Stored records:

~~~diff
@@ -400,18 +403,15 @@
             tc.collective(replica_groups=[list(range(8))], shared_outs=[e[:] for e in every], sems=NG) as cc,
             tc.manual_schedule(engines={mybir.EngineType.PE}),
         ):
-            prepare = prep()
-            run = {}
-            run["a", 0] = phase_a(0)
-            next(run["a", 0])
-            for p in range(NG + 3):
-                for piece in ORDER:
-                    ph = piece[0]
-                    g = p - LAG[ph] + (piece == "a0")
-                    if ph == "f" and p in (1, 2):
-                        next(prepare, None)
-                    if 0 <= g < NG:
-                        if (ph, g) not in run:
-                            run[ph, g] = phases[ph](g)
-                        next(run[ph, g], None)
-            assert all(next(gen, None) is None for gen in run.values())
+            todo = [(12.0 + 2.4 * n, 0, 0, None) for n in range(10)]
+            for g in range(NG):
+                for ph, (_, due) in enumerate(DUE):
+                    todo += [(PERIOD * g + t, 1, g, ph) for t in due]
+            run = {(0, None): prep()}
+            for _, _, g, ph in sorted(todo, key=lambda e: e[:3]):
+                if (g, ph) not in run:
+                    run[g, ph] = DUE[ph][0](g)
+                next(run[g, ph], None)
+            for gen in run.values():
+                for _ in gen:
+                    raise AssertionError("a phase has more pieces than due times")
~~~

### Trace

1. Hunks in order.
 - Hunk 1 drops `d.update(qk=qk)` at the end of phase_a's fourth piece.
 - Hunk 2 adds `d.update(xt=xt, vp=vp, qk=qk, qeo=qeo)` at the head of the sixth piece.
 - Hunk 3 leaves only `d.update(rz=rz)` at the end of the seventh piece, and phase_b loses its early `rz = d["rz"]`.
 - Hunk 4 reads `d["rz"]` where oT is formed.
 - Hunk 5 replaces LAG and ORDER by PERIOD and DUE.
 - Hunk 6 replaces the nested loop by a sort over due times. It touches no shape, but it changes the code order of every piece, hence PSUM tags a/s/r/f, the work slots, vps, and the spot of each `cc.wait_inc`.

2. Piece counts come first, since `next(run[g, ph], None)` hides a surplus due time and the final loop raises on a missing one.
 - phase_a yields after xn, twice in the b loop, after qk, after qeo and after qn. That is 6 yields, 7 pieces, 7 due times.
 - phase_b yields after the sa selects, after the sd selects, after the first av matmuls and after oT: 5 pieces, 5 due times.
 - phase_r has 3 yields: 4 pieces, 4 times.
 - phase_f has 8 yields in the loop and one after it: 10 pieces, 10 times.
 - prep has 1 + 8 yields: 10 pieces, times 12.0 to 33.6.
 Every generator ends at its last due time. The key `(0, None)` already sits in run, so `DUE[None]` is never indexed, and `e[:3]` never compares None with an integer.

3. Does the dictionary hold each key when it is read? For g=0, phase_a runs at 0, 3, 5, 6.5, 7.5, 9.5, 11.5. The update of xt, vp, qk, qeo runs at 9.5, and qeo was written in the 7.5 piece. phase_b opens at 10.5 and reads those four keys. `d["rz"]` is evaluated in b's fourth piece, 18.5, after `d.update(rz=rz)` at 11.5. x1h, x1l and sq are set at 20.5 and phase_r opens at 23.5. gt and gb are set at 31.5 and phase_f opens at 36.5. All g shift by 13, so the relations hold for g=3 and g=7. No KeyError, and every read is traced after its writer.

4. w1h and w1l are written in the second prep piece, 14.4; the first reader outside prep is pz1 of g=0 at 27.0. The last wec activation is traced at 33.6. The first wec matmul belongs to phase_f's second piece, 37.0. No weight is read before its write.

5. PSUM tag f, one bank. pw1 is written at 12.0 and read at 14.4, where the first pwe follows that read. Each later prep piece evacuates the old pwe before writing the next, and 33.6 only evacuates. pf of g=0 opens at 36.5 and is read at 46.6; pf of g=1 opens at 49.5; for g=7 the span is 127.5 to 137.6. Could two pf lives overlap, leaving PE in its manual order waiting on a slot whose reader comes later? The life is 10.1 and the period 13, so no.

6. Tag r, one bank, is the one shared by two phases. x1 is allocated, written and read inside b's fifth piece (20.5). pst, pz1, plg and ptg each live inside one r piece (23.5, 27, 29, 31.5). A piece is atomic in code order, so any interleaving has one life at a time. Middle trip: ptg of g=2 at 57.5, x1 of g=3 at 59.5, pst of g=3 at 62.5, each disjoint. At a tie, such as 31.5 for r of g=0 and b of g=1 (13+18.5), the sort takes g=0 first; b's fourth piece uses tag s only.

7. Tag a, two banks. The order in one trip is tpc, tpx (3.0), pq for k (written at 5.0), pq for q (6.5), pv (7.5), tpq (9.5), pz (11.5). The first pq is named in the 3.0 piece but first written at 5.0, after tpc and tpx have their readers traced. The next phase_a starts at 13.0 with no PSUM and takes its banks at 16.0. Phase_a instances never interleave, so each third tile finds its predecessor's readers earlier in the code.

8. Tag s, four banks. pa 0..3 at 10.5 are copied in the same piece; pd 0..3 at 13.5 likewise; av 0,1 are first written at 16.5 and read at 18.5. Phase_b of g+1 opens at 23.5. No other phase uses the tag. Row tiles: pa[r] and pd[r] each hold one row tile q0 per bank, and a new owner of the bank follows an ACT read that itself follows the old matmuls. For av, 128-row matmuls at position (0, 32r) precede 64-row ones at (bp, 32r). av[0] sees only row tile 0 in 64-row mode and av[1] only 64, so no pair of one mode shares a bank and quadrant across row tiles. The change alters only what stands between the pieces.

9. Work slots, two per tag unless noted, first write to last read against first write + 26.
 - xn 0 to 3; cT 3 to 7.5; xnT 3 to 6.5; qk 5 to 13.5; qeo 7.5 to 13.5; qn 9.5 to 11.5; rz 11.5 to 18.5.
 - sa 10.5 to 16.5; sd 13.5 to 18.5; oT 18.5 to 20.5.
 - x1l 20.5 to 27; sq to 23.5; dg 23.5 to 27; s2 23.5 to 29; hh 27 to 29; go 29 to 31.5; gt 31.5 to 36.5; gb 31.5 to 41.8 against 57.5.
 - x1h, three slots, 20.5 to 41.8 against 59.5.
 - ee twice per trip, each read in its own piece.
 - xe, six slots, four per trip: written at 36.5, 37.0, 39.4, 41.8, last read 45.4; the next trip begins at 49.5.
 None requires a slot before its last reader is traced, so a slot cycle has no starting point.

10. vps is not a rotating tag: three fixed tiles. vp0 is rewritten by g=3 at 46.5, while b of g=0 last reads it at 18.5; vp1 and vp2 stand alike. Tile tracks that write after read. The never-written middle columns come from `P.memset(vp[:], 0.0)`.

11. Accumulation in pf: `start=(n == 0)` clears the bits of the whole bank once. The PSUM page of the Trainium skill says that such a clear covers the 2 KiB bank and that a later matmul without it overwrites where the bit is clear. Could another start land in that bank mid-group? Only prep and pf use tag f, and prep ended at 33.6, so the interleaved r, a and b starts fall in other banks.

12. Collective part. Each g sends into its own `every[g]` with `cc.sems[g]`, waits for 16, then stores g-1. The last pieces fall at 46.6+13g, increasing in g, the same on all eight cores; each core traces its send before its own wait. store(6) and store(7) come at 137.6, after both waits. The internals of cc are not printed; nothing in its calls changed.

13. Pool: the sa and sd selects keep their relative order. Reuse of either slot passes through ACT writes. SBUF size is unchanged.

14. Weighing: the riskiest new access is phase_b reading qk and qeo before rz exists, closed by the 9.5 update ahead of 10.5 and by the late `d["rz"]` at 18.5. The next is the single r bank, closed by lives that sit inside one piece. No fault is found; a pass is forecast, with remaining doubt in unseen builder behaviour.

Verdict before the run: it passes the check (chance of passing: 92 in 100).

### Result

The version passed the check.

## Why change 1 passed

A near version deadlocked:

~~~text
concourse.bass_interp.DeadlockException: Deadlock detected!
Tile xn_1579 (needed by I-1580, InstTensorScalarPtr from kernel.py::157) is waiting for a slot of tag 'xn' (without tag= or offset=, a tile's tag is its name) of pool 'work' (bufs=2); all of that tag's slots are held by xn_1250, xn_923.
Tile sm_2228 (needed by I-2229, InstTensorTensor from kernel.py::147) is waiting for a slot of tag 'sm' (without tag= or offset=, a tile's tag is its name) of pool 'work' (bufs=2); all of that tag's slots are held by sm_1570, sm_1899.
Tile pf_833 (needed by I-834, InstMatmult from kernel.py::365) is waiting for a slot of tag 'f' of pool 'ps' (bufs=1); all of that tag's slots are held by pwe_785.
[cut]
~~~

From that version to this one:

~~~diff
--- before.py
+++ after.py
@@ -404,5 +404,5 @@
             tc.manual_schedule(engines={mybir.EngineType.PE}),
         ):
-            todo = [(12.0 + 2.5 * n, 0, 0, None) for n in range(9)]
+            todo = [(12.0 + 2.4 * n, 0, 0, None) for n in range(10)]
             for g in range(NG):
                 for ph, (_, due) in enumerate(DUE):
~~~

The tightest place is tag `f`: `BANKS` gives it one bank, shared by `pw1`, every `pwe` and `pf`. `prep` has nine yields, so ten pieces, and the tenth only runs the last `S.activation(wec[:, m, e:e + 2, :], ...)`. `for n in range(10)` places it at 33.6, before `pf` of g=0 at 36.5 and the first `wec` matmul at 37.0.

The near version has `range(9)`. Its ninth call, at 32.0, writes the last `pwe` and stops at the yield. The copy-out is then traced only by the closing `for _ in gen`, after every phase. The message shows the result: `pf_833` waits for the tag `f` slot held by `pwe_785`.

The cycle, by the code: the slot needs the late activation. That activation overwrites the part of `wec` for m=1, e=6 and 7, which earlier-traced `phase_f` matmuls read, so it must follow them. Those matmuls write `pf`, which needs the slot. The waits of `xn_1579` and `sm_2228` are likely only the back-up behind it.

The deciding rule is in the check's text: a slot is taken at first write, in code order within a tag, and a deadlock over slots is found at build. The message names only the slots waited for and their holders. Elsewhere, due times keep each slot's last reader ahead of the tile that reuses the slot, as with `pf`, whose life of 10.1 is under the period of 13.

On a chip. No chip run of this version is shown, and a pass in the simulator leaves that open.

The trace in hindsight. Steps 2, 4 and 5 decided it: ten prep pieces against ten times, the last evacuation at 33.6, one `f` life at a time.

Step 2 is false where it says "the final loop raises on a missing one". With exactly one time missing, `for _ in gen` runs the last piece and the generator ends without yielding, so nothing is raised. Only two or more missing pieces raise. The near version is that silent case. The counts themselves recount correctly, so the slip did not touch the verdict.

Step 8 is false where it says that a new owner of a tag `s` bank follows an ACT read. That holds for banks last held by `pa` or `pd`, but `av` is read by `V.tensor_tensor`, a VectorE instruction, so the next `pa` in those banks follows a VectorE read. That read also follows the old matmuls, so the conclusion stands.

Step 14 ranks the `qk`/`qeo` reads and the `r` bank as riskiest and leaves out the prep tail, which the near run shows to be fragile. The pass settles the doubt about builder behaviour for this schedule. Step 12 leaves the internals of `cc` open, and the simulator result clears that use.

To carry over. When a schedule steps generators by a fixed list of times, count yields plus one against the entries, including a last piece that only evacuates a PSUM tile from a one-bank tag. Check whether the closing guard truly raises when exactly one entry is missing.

§ **Assignment**: Starting at the line that has "None requires a" in the records above, restate word for word every line until the one that has "12. Collective part.", and include that one as well.

§ **Exercise answer**:
 None requires a slot before its last reader is traced, so a slot cycle has no starting point.

10. vps is not a rotating tag: three fixed tiles. vp0 is rewritten by g=3 at 46.5, while b of g=0 last reads it at 18.5; vp1 and vp2 stand alike. Tile tracks that write after read. The never-written middle columns come from `P.memset(vp[:], 0.0)`.

11. Accumulation in pf: `start=(n == 0)` clears the bits of the whole bank once. The PSUM page of the Trainium skill says that such a clear covers the 2 KiB bank and that a later matmul without it overwrites where the bit is clear. Could another start land in that bank mid-group? Only prep and pf use tag f, and prep ended at 33.6, so the interleaved r, a and b starts fall in other banks.

12. Collective part. Each g sends into its own `every[g]` with `cc.sems[g]`, waits for 16, then stores g-1. The last pieces fall at 46.6+13g, increasing in g, the same on all eight cores; each core traces its send before its own wait. store(6) and store(7) come at 137.6, after both waits. The internals of cc are not printed; nothing in its calls changed.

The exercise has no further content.